Cummins, a diesel engine maker, posted a better-than-expected increase in quarterly profit as strength at its power generation and distribution businesses offset an expected decline in truck engine sales in North America.
The company also raised its full-year outlook, sending its shares up nearly 25% to as much as $107.23. Cummins is now trading .
The Columbus, Indiana-based company reported a first-quarter profit of $143 million, or $1.42 a share, compared with $135 million, or $1.35 a share, a year earlier. Sales rose 5% to $2.82 billion.

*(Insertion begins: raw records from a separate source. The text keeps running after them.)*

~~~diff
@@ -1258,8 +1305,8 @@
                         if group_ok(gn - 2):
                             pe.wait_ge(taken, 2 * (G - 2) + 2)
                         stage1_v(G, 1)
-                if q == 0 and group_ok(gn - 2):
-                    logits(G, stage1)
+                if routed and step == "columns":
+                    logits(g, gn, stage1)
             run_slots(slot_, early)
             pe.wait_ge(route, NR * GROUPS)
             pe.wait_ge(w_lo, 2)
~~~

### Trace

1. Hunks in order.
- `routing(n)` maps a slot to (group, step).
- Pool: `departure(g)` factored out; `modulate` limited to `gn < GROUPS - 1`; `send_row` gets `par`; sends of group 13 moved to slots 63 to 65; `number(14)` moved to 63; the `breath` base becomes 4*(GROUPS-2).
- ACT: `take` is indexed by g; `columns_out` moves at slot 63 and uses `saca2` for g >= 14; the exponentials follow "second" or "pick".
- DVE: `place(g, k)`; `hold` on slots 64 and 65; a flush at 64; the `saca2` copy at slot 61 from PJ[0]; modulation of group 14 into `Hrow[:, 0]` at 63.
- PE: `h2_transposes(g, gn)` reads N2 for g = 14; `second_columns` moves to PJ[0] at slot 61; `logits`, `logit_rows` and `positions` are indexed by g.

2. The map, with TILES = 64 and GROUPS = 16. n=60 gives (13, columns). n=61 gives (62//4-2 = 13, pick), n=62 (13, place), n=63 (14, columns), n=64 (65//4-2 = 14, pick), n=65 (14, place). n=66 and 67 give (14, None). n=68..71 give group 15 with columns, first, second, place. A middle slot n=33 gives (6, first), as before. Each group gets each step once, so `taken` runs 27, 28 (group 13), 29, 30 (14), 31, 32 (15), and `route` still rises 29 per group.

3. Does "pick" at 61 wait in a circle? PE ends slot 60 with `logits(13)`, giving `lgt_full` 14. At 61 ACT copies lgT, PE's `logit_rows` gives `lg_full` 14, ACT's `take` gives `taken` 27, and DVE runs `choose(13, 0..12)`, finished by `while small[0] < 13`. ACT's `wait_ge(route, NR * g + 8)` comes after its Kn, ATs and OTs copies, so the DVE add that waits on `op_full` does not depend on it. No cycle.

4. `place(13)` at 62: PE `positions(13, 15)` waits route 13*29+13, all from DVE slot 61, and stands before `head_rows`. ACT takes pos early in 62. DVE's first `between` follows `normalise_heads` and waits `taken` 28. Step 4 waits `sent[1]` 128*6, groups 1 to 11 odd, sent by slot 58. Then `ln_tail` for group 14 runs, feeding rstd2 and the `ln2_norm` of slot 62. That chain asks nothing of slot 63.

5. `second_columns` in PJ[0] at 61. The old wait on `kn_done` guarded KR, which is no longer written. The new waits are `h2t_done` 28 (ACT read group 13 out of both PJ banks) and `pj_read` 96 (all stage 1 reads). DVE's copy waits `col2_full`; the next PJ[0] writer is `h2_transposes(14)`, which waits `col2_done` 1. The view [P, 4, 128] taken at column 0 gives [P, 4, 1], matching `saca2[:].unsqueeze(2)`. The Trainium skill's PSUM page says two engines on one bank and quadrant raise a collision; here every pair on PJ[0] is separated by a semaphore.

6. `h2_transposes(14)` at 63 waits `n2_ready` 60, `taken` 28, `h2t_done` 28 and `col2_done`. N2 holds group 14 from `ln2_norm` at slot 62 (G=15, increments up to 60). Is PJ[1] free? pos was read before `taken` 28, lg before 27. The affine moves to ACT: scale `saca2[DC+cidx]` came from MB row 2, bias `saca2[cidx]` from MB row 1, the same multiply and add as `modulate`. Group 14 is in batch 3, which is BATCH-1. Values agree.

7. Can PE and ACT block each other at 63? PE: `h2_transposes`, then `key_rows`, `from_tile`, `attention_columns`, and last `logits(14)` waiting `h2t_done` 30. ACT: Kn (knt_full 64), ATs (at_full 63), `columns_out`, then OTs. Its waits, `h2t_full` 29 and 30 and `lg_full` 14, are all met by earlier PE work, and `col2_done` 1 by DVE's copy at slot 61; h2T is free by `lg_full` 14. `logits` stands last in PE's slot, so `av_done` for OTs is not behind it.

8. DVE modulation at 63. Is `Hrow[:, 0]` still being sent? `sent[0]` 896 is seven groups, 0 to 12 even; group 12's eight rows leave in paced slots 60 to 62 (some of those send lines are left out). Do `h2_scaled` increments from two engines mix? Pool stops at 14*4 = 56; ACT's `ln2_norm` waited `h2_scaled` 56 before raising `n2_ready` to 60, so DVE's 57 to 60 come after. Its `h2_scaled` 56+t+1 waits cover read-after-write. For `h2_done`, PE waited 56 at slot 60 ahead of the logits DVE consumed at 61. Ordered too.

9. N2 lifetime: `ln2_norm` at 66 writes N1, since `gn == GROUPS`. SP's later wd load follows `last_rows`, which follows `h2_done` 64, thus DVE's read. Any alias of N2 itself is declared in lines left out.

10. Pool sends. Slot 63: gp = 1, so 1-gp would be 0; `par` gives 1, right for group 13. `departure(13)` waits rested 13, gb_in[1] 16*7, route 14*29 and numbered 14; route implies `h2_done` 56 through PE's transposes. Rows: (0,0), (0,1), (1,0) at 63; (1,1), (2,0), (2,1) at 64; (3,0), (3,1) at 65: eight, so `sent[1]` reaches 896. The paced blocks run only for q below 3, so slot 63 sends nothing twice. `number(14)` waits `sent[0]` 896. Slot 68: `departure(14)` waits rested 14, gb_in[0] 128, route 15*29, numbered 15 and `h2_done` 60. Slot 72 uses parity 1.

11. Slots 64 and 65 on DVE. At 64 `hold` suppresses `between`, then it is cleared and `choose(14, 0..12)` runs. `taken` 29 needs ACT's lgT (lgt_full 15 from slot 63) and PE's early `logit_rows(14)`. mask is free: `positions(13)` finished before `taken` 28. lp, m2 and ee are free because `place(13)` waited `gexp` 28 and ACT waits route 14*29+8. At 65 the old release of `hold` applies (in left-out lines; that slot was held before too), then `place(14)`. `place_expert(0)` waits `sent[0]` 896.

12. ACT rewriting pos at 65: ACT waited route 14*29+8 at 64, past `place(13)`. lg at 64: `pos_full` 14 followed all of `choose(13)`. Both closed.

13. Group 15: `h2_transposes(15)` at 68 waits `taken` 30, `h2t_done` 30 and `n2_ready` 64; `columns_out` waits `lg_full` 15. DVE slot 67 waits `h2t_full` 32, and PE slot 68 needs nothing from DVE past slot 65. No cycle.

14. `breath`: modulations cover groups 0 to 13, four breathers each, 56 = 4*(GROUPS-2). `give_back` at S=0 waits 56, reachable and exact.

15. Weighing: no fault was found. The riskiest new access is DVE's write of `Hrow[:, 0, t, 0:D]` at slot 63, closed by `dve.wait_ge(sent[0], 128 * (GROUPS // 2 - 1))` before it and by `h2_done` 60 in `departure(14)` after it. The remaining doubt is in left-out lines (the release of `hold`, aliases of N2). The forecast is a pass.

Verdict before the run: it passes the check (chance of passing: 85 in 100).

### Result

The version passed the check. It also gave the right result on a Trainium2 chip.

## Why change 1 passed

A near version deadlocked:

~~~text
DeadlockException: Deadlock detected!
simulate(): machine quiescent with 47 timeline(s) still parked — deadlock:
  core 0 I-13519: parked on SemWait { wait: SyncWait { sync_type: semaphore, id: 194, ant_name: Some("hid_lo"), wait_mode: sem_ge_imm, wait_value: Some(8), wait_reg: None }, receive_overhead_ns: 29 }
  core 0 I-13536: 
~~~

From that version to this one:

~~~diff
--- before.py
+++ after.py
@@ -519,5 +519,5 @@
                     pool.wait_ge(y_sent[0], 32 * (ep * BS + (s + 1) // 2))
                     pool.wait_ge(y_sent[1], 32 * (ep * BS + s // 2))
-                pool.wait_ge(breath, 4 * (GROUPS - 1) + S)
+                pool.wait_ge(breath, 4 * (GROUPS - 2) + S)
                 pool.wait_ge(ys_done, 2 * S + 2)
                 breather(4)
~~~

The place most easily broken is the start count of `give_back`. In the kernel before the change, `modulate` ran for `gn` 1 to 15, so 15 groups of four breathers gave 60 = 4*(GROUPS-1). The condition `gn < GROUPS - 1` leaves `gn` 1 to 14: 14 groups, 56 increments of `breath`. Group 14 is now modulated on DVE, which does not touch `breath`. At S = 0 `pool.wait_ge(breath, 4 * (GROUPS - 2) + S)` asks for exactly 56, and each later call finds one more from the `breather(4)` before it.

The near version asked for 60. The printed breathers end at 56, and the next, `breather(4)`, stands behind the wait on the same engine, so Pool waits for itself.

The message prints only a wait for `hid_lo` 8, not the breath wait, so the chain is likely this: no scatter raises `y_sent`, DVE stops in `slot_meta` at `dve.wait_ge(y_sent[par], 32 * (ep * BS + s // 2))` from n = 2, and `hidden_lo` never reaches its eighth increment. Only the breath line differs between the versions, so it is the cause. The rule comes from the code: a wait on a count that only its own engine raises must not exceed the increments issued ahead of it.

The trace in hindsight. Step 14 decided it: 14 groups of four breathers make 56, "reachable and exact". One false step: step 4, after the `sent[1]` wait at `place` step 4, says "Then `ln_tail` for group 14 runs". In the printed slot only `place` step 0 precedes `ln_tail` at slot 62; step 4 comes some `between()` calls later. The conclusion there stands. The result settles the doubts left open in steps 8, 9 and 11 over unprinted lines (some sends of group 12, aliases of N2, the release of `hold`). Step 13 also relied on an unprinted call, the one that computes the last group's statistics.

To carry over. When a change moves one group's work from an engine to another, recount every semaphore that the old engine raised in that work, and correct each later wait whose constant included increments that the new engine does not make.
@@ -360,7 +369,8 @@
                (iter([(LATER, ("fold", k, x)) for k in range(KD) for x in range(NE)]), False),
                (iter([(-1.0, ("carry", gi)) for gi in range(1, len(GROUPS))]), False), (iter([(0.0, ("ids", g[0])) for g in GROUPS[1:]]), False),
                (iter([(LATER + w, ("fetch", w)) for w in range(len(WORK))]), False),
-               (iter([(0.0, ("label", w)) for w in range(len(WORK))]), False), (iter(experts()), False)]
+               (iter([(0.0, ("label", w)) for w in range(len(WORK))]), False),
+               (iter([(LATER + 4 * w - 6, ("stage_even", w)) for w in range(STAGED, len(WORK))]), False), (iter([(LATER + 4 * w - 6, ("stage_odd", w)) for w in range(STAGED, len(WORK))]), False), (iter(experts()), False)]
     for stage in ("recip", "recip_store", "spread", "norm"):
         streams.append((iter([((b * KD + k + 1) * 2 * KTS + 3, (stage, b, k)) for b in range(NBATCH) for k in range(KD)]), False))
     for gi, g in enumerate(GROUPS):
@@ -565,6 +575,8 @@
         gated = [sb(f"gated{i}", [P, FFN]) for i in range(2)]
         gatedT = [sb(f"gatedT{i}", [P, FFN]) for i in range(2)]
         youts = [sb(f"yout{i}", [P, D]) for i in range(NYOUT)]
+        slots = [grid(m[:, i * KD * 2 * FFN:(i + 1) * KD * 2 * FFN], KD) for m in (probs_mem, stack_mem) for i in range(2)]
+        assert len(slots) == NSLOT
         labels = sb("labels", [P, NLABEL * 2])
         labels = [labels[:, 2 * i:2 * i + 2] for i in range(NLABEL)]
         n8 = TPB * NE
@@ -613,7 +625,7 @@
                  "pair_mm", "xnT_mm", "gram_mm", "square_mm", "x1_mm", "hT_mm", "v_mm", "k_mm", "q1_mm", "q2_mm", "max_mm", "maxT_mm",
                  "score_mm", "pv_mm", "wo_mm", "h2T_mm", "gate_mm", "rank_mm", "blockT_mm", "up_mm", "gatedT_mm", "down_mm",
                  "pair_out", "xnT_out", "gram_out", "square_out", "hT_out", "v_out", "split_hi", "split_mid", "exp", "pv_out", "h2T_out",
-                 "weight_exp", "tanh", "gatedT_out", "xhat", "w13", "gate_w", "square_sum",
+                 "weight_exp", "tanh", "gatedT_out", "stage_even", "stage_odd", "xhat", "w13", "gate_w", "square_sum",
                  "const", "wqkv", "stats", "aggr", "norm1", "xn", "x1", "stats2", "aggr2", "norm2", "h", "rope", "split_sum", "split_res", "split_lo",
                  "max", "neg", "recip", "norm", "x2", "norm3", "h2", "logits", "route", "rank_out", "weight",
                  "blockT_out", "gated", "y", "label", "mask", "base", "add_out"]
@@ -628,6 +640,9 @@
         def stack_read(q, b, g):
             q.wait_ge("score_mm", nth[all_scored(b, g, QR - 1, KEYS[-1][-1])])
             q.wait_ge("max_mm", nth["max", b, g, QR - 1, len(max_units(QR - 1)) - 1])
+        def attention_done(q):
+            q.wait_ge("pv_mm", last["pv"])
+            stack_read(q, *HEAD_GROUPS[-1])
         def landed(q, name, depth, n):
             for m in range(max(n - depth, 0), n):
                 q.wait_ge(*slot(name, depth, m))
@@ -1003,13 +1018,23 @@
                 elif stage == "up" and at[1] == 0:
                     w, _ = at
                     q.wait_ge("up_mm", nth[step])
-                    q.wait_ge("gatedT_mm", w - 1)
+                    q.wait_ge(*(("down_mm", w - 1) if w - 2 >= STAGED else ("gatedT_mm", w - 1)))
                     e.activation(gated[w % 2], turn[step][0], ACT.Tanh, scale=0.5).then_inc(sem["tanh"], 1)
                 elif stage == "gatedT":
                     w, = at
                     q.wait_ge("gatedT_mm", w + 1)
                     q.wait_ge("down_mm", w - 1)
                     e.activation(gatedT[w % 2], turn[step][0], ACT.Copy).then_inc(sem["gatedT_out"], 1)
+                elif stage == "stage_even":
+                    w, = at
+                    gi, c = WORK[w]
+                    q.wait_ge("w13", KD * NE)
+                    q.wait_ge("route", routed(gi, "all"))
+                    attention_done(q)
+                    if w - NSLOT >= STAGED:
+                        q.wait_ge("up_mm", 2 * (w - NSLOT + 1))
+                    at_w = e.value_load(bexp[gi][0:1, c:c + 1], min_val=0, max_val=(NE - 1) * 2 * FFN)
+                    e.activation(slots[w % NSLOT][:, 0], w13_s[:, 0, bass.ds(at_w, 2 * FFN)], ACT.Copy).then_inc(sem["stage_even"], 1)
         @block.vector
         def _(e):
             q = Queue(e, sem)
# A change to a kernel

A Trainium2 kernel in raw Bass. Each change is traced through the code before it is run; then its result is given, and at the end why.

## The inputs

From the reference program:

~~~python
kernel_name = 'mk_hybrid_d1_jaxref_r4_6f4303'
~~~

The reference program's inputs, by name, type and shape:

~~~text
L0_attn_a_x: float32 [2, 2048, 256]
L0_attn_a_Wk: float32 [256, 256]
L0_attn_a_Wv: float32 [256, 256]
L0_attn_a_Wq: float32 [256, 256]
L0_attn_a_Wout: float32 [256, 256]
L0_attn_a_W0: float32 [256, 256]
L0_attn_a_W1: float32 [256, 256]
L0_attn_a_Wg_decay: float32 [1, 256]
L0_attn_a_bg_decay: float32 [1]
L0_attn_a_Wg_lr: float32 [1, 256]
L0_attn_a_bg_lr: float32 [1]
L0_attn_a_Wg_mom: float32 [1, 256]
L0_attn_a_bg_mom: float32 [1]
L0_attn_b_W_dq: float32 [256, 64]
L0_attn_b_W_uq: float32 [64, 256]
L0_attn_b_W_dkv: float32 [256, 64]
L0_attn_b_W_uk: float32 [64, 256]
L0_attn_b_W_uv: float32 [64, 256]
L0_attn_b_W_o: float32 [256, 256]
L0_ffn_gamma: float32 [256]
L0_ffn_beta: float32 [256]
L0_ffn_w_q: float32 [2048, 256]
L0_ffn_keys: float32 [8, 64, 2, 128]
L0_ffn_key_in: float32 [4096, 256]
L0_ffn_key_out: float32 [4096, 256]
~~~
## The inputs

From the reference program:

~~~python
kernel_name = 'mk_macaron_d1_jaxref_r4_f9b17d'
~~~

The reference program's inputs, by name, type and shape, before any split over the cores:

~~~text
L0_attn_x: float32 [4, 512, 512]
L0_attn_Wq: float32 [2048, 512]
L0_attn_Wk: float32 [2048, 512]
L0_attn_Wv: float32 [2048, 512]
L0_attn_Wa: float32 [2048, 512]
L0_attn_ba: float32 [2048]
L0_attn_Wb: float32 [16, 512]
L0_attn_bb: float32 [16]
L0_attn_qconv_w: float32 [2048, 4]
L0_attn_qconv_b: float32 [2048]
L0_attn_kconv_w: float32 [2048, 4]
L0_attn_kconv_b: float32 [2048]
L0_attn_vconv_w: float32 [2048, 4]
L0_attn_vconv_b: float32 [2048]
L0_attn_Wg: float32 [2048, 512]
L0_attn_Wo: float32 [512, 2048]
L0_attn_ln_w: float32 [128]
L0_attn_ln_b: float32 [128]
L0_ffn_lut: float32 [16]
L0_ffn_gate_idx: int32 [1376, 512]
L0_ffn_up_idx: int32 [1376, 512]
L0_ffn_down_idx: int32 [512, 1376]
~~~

In a note headlined, "You're Not Going to Believe This, But ..." Peter Nesvold, an analyst at Bear Stearns, called the earnings report a "blowout." On average, he and his colleagues who watch Cummins expected it to report earnings of 86 cents a share on revenue of about $2.62 billion, according to Thomson Financial.
"Strength was across the board," Nesvold wrote, "with very minor exceptions."
As expected, sales of heavy- and medium-duty truck diesel engines tumbled during the quarter as a result of a change in U.S. emissions standards that took effect Jan. 1. In the run-up to the implementation of those rules, fleet owners in North America, worried about the cost and reliability of the engines designed to comply, rushed to buy trucks and engines with the proven old technology. As a result, many vehicle purchases were essentially pulled forward in 2006.
But Cummins said it was able to shrug off those steep declines in a key business thanks to strong sales of industrial power generation and distribution equipment.
In addition, like other U.S. truck and engine makers affected by the new rules that reported in recent days, including Caterpillar and Paccar , Cummins also said its results had been lifted by what it characterized as "significant strength" in international on-highway engine markets during the quarter.
Looking forward, Cummins said it expected to earn in the range of $6 to $6.50 a share, up from a previous forecast range of $5.50 to $5.75 a share.